The victory capped a week in which the 117th-ranked wild card defefeated four seeded players — seventh-seeded Swiss Stanislas Wawrinka, 13th-seeded Frenchman Gilles Simon, fourth-seeded Marin Cilic and the eighth-seeded Baghdatis — to signal his status as a force during the final stretch of this US Open Series and the US Open, which begins on August 30th.
"If he plays like that, he can beat a lot of guys in the top 10," said Baghdatis.
Raising his record to 17-3 on the season with his three losses coming to World No. 1 Rafael Nadal, second-ranked Novak Djokovic and French Open semifinalist Jurgen Melzer, Nalbandian is projected to rise to No. 45 when the new ATP Tour rankings are released on Monday. If Nalbandian continues the form he showed this week throughout the rest of the Series, he should be seeded when he plays the US Open, his first major since the 2009 Australian Open.

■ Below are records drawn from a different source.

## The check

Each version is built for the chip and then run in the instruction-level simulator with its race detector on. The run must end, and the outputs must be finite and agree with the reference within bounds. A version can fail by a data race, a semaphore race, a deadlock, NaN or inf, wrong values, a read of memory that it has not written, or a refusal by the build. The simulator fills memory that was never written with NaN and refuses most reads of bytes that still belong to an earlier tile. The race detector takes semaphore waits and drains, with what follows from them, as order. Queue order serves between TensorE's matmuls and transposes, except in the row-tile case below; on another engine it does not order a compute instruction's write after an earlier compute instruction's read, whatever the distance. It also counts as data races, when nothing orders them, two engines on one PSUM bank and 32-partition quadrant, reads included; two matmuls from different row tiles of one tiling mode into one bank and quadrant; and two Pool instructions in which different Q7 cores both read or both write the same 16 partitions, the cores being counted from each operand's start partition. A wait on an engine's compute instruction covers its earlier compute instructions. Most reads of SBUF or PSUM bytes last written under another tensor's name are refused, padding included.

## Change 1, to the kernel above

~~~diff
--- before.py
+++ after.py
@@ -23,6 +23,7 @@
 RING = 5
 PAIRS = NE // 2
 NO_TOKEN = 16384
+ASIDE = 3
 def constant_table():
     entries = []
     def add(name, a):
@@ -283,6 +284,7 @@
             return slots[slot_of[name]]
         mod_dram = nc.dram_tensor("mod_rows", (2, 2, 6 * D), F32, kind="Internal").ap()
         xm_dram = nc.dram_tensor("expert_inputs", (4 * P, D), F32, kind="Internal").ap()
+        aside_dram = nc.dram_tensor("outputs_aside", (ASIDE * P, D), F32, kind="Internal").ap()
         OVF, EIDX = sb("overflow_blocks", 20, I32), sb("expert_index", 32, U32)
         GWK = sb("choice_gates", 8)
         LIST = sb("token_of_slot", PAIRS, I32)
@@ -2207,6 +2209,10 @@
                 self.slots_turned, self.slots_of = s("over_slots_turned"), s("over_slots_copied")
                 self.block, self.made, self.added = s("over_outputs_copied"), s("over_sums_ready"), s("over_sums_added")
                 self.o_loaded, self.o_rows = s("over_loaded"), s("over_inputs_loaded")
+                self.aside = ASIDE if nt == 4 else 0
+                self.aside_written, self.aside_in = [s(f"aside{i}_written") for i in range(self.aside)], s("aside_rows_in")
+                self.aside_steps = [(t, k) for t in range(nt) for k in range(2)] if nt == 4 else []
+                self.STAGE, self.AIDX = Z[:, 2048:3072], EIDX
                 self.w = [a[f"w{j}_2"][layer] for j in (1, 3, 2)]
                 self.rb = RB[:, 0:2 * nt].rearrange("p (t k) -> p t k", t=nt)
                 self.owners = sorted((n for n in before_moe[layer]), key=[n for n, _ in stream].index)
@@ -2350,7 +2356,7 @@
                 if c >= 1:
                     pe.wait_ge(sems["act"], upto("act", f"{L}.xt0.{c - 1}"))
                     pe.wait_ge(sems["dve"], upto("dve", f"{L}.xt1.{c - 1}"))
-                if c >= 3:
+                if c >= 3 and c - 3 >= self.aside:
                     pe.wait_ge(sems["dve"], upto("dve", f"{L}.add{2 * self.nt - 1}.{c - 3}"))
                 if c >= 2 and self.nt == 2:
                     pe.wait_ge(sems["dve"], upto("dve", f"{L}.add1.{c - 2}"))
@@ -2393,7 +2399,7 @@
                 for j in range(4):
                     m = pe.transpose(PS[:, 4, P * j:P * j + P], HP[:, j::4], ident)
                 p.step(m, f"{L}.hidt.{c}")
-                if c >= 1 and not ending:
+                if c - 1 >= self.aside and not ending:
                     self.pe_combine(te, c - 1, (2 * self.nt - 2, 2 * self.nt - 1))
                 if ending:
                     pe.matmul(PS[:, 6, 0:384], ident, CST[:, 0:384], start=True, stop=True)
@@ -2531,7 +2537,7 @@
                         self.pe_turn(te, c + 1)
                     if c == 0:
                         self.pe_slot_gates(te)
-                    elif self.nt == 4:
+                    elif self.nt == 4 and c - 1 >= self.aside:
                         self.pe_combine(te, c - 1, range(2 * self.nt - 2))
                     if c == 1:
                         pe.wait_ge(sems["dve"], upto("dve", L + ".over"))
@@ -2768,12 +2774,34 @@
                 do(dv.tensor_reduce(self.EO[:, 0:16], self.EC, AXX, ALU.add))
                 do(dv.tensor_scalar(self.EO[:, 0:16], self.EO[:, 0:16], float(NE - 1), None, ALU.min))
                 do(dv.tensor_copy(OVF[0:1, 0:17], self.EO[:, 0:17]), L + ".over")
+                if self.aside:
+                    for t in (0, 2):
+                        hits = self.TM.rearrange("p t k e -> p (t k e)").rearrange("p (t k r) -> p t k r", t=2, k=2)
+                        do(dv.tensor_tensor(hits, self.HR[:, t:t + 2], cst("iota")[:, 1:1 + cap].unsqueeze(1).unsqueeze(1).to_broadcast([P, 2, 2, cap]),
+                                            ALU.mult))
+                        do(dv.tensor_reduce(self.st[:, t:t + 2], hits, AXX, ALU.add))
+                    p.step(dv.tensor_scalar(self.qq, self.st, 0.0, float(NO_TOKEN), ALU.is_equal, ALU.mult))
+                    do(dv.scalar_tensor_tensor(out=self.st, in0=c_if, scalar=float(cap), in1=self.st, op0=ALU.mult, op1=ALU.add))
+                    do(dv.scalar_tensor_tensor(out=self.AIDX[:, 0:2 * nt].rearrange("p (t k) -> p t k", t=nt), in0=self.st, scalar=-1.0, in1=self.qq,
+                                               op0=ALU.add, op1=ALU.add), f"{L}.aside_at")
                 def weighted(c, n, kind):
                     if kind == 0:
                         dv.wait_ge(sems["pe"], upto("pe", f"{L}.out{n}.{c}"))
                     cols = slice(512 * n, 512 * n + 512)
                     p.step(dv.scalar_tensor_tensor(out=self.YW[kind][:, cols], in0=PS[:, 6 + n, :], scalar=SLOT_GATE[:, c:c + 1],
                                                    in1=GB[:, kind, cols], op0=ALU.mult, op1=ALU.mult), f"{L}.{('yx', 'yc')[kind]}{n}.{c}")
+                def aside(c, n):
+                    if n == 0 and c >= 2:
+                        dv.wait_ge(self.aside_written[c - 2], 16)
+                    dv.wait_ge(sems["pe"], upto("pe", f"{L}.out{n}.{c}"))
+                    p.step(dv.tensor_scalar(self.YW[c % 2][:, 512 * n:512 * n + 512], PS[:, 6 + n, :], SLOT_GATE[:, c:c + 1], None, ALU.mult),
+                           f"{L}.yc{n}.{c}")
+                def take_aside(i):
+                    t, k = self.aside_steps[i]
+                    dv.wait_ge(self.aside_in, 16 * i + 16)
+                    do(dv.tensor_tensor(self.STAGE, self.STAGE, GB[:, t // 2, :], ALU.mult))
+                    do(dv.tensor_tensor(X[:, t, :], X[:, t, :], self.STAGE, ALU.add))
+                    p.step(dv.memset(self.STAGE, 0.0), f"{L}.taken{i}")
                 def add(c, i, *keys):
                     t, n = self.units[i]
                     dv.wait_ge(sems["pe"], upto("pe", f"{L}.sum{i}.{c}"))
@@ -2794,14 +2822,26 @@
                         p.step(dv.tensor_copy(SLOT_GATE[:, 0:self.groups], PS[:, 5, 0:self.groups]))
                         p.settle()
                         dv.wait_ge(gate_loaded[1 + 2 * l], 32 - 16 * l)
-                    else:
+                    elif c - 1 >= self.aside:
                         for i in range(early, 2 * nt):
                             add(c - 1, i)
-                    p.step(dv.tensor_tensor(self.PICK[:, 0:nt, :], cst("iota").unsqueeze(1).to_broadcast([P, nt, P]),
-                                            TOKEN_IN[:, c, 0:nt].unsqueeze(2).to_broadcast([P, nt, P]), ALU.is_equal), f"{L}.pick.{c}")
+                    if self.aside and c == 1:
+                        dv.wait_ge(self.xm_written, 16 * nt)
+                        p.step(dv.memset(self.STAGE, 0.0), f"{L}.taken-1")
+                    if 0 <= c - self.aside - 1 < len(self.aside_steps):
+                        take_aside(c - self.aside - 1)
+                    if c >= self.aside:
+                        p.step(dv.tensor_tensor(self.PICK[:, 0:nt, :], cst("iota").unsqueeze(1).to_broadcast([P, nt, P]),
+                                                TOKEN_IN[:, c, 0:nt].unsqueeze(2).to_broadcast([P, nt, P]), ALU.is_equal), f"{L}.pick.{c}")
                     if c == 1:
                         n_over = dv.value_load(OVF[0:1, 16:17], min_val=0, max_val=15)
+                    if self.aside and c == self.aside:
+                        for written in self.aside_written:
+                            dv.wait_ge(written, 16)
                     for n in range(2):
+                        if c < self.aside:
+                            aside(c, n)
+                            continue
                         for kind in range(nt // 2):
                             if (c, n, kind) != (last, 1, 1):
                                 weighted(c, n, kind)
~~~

Enduring hip surgery that sidelined him for nine months last season and hamstring injury that kept him off the court for two-and-a-half months this season, Nalbandian was playing his first ATP event since he reached the Monte Carlo quarterfinals in April.

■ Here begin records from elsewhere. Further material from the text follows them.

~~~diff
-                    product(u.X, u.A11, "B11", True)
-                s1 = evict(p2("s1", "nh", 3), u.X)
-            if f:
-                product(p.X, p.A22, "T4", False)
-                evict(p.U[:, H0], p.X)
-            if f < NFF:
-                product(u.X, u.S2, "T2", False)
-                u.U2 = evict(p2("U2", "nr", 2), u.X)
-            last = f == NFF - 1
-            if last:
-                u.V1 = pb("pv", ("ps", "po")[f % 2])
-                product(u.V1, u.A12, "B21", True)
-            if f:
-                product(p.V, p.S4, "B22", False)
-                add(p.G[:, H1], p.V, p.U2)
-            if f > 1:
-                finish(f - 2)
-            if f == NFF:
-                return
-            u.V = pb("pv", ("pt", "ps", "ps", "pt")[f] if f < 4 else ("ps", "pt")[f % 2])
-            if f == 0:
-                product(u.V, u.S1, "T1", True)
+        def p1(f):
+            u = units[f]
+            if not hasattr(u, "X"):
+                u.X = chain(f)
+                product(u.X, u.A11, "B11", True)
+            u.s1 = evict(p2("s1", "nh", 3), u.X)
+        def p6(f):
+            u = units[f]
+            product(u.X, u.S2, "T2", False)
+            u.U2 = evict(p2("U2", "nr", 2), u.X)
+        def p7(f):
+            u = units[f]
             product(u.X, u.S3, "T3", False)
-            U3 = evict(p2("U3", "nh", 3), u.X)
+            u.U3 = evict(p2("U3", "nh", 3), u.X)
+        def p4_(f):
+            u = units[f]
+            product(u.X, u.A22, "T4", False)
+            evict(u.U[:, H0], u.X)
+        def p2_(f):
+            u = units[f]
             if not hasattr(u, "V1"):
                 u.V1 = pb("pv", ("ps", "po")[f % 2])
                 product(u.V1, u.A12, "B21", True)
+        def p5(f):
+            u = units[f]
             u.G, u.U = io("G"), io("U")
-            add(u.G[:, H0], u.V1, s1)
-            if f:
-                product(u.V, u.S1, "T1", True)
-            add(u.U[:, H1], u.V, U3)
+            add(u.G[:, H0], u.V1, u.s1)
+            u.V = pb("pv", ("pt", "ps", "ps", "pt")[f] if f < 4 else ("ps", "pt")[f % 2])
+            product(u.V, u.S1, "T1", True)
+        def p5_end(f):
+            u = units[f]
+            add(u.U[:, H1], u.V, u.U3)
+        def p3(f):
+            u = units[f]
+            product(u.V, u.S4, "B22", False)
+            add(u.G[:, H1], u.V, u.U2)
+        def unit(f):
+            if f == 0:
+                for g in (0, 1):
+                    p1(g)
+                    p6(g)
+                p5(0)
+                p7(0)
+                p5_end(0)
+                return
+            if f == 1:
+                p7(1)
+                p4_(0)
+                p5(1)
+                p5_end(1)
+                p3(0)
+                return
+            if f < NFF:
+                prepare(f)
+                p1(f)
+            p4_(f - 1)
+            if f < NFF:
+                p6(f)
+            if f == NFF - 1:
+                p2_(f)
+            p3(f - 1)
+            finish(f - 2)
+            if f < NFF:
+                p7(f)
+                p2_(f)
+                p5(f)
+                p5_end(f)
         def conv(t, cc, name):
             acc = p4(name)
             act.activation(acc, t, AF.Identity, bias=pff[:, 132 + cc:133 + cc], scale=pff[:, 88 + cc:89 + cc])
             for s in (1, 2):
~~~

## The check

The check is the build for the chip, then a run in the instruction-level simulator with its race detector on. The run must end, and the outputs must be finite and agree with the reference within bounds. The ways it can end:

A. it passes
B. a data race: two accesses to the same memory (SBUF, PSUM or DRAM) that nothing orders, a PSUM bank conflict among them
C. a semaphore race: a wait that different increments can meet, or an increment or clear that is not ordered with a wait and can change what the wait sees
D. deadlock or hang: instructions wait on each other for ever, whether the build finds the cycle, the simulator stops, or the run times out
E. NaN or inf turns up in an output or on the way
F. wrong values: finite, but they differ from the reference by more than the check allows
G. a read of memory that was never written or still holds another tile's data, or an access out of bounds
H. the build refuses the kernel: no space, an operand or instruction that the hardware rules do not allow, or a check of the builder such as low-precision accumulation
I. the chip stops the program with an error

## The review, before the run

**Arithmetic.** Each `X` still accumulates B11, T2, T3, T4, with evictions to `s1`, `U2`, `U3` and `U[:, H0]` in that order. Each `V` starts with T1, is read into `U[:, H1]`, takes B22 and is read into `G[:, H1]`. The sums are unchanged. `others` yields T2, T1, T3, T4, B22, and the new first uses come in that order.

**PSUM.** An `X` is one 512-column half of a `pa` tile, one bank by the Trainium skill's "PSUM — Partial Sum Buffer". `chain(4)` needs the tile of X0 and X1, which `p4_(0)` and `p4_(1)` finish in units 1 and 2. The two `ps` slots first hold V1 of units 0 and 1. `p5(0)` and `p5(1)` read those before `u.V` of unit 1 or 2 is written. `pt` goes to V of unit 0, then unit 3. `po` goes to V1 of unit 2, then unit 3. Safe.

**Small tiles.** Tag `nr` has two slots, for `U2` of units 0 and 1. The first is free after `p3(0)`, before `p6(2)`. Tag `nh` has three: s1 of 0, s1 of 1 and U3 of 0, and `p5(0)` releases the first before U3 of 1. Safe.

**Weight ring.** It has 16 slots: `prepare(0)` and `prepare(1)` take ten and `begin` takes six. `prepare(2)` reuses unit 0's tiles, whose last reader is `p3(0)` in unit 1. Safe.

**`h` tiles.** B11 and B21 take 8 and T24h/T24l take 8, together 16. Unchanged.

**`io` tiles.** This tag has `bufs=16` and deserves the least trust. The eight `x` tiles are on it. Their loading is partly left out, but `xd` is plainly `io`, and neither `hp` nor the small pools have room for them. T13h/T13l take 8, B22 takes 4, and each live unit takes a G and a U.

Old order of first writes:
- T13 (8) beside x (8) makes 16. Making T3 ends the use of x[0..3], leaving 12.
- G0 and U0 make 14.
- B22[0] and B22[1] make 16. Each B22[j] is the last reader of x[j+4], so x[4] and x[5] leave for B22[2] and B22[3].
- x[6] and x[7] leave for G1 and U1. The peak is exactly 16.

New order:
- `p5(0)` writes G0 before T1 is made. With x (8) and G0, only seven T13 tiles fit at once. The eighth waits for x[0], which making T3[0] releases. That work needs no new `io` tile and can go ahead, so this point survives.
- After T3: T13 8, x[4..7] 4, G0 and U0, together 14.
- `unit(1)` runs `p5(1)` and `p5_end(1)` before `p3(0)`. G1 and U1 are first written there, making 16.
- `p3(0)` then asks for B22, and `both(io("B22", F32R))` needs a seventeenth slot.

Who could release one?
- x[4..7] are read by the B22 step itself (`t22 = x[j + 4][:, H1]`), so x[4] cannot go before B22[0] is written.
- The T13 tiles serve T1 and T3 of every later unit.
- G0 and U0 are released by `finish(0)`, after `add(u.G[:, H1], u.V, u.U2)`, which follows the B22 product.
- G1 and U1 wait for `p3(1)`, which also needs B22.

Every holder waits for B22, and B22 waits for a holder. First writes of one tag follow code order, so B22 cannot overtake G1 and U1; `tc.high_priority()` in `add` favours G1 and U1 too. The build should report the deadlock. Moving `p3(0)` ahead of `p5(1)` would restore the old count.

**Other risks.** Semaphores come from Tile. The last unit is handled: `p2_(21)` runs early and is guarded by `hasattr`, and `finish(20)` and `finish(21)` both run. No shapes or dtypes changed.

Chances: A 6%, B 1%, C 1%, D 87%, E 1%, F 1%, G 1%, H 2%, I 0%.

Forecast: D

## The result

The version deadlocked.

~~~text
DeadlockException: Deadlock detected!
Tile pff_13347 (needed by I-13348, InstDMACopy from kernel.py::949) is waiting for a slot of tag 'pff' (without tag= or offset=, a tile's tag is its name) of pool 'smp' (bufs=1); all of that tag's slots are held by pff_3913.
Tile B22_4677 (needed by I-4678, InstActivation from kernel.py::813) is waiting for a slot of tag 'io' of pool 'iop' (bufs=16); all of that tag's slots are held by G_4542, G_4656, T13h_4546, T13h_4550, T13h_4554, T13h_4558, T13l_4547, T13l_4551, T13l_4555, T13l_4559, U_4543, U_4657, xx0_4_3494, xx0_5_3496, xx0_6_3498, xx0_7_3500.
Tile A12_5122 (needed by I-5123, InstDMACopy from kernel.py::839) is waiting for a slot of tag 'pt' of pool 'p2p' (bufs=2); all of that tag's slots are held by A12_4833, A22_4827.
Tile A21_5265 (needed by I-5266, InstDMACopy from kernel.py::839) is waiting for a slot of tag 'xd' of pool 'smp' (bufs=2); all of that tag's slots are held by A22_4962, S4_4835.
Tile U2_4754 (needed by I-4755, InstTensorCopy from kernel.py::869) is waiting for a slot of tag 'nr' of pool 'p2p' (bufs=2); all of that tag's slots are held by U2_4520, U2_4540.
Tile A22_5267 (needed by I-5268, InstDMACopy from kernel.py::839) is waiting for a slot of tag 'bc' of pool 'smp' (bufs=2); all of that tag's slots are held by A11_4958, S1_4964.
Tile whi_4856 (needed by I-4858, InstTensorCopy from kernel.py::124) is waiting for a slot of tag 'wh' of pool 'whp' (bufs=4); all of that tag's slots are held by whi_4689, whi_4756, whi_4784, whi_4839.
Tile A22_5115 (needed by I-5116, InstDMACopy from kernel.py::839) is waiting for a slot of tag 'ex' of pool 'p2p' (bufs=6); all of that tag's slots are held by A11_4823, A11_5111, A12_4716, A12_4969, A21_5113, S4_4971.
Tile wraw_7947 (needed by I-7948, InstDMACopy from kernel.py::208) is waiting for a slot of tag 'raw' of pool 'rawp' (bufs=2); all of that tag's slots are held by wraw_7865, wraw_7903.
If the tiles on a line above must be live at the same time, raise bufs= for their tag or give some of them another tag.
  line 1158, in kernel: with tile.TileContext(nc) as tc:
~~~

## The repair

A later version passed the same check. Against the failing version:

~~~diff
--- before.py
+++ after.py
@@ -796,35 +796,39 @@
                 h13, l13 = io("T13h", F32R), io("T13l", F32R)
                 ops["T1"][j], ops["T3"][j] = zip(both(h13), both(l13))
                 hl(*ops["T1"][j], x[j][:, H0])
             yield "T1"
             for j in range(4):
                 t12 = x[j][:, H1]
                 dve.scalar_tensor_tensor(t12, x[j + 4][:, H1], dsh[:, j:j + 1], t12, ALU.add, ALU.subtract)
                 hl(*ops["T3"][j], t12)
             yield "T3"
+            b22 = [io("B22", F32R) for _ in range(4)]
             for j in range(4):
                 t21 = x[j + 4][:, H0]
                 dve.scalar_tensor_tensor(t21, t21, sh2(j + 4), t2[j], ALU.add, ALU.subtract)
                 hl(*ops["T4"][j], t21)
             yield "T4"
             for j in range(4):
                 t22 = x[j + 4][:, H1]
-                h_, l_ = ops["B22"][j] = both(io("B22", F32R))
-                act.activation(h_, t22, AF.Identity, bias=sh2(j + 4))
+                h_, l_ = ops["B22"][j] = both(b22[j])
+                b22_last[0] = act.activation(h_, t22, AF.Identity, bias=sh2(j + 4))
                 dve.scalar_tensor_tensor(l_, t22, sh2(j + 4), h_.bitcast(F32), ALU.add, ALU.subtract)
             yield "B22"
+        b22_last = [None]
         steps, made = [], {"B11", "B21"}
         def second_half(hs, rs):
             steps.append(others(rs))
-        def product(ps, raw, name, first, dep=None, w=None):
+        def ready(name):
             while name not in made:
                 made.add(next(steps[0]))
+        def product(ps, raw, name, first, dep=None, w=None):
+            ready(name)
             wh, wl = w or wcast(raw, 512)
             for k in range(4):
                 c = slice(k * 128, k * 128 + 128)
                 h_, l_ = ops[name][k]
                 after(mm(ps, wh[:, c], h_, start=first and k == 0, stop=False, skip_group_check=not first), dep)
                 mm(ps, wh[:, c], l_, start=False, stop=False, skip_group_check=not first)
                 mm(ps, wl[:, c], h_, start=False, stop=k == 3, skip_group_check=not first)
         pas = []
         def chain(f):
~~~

The former World No. 3 beat Baghdatis to the ball consistently and dictated the direction of rallies from the baseline from virtually the first point of the final.
Nalbandian rifled a forehand return winner crosscourt to earn triple break point and broke at love in the opening game. A love hold in the fourth game gave Nalbandian a 3-1 lead.
Playing his first day match of the week, the 28-year-old Argentine used the sun as an ally in flicking a beautiful forehand lob winner to hold for 4-2. Attacking Baghdatis' second serve from the outset, Nalbandian earned break point on a Baghdatis backhand error and bent low to blast a backhand pass crosscourt to break for 5-2.
Nalbandian drove a stinging serve down the middle to collect the first set, 6-2.